Adults and children living in many countries face a combined burden of infectious diseases including fungal infections (for example, tinea capitis, recurrent vulvo-vaginal thrush, chronic pulmonary aspergillosis, candidemia). Focused surveys have estimated the burden of specific diseases, such as HIV and malaria but little data exists for fungal infection. Estimates of the burden of disease in adults in many countries largely rely on modeling using sparse data. Mapping of the global burden of fungal disease at a country level has shown marked diversity of disease across many continents. Geographical mapping is useful to understand patient exposure in defined ecological niches. Fungi are distributed in a plethora of ecosystems and each year new reservoirs are discovered, which helps researchers and clinicians to better understand the epidemiology and burden of fungal disease. The available published literature describing the burden of disease in adults in many areas reports high amounts of uncertainty in the estimates, mainly as a result of weak or absent disease surveillance combined with the absence of vital registration in these regions. Furthermore, few published studies have used hospital-based data, and those that have done so have several limitations: they rarely use universally accepted coding systems and case definitions for the illnesses described; and data capture is seldom complete because of various logistical challenges in the use of electronic medical systems.

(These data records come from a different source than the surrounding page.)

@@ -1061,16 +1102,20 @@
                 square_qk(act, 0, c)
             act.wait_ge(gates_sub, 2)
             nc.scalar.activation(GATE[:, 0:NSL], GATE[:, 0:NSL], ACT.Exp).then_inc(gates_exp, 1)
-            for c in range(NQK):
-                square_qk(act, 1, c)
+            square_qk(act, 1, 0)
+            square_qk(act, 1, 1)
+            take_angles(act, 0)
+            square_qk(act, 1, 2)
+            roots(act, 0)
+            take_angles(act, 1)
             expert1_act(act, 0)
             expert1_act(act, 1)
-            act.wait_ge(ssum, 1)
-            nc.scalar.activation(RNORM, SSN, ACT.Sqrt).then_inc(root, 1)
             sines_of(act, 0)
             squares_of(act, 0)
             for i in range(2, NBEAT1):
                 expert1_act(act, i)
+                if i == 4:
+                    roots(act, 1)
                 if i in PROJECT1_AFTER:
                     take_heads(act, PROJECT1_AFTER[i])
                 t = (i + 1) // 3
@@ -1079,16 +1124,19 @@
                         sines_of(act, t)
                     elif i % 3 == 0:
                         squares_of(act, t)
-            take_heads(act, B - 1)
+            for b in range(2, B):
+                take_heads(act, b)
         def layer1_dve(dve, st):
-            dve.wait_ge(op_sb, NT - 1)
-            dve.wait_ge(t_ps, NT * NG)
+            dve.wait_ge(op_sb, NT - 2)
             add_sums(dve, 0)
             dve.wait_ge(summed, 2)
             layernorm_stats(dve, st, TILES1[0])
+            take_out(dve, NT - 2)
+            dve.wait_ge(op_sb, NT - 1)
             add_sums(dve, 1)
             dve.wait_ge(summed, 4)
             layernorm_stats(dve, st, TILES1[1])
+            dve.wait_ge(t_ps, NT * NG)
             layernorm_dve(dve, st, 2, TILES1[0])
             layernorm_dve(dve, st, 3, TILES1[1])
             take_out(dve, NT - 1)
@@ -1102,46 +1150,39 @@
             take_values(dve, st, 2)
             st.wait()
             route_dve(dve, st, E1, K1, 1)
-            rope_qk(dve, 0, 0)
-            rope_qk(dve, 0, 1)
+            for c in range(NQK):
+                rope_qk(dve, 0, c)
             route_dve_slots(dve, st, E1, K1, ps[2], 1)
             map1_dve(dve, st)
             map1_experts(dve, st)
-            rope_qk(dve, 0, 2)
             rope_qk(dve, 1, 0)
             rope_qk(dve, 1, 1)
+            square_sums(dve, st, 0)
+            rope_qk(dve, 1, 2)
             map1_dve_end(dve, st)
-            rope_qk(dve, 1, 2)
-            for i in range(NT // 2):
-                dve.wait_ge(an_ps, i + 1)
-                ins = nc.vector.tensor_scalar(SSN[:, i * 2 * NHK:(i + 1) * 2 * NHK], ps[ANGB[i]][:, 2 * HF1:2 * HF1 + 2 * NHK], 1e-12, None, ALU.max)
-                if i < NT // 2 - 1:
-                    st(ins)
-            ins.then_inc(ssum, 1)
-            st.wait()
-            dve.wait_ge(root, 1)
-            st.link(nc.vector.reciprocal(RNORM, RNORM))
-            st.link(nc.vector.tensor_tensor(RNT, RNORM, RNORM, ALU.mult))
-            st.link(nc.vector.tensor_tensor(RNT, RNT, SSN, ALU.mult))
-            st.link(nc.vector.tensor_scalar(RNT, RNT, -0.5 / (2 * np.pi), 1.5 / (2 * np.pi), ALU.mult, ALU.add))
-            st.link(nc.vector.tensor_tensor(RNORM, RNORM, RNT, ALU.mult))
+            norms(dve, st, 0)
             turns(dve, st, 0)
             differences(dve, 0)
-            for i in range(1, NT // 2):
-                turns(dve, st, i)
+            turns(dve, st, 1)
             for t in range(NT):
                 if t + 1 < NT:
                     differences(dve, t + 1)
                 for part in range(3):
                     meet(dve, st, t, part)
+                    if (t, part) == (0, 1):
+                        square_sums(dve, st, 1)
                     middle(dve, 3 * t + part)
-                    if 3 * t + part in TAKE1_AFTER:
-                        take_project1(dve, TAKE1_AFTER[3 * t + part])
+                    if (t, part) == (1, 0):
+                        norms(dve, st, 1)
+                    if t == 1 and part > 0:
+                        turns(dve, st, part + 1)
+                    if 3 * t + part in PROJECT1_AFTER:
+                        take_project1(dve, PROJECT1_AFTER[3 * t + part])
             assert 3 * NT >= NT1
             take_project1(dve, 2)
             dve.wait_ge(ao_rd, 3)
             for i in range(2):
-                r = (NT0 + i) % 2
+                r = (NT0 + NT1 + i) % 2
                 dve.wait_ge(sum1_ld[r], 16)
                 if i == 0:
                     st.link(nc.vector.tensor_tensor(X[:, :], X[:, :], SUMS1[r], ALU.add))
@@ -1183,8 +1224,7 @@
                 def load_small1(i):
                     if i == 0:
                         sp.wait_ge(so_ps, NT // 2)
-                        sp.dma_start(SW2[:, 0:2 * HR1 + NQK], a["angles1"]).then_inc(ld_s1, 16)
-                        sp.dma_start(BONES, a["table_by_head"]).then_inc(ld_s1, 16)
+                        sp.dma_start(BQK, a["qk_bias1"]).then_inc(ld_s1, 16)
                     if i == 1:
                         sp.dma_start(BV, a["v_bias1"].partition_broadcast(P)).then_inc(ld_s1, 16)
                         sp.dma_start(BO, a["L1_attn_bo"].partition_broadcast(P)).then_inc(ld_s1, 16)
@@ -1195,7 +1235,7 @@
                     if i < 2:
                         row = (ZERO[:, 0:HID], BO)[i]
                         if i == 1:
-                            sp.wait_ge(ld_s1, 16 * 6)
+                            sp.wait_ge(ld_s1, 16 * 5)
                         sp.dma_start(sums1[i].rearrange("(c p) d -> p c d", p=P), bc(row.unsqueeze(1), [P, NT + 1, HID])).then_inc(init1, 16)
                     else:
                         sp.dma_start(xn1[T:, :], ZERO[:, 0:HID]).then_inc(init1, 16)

Insufficient data about fungal disease burden have been acknowledged as a major barrier to public health decision making by global authorities. The Global Action Fund for Fungal Infections (GAFFI), a foundation based in Switzerland has grasped the challenge of the paucity of knowledge regarding these diseases. Various collections of country burden estimates have been published over the past few years. A discussion paper outlining what is known so far and the accuracy of the data has been published recently in this journal [
1]. To set the scene, fungal diseases kill more than 1.5 million and affect over a billion people. Serious fungal infections occur as a consequence of other health problems including asthma, AIDS, cancer, organ transplantation, and corticosteroid therapies. Early accurate diagnosis allows prompt antifungal therapy. However, this is often delayed or unavailable leading to death, serious chronic illness or blindness. Recent global estimates have found 3,000,000 cases of chronic pulmonary aspergillosis, ~223,100 cases of cryptococcal meningitis complicating HIV/AIDS, ~700,000 cases of invasive candidiasis, ~500,000 cases of
Pneumocystis jirovecii pneumonia, ~250,000 cases of invasive aspergillosis, ~100,000 cases of disseminated histoplasmosis, over 10,000,000 cases of fungal asthma, and ~1,000,000 cases of fungal keratitis occur annually.
In the latest collation of studies published in the Journal of Fungi (
https://www.mdpi.com/journal/jof/special_issues/fungal_burden) from South American (Argentina, Colombia, Uruguay), Africa (Burkina Faso, Cameroon, Malawi, Mozambique), the Central Asia and South-East Asia (Jordan, Kazakhstan, Malaysia), Scandinavia (Norway), and Eastern Europe (Romania, Serbia) the authors have endeavored to link, where possible clinical and demographic surveillance to comprehensively describe the burden of disease in their country. The spectrum of papers from diverse regions of the world has shown how fungal disease burden data can be obtained through the integration of clinical surveillance data into existing investments in demographic surveillance systems. These systems are by no means universal. In settings where clinicians have access to high-quality clinical, laboratory, and imaging investigations, physician-coded hospital data are superior to verbal autopsy data. This is apparent in the collection of country burdens published here. Many fungal diseases are not notifiable and definitive diagnosis is lacking or nonexistent. It is quite clear that the estimates presented are probably a substantial under-representation of the true burden of fungal disease in many countries.
A crucial component of the ability of individual countries to produce data about the prevalence of fungal disease is the provision of appropriate and accurate diagnostic tests. The current status of mycology diagnostic services in low- and middle-income countries is virtually unknown. Where such surveys have been conducted (for example, the UK and a number of Asian countries) the data can be used to provide guidance to policy makers to increase provision of mycology reference laboratories. In turn, these centres can improve notification of fungal disease and estimates of fungal burdens. Access to a national (or regional) specialized mycology laboratory undertaking disease surveillance and registry is important. It is hoped that the ongoing mapping and reporting of fungal disease across the globe will support greater efforts by countries and health organisations to implement essential diagnostic tests in order to improve the accuracy of prevalence estimates in regions where these do not exist, to implement better treatment and to reduce the burden of chronic and systemic fungal disease. The investigation of fungal disease patterns in diverse settings across the globe should be used to guide public health policy and stimulate appropriate research.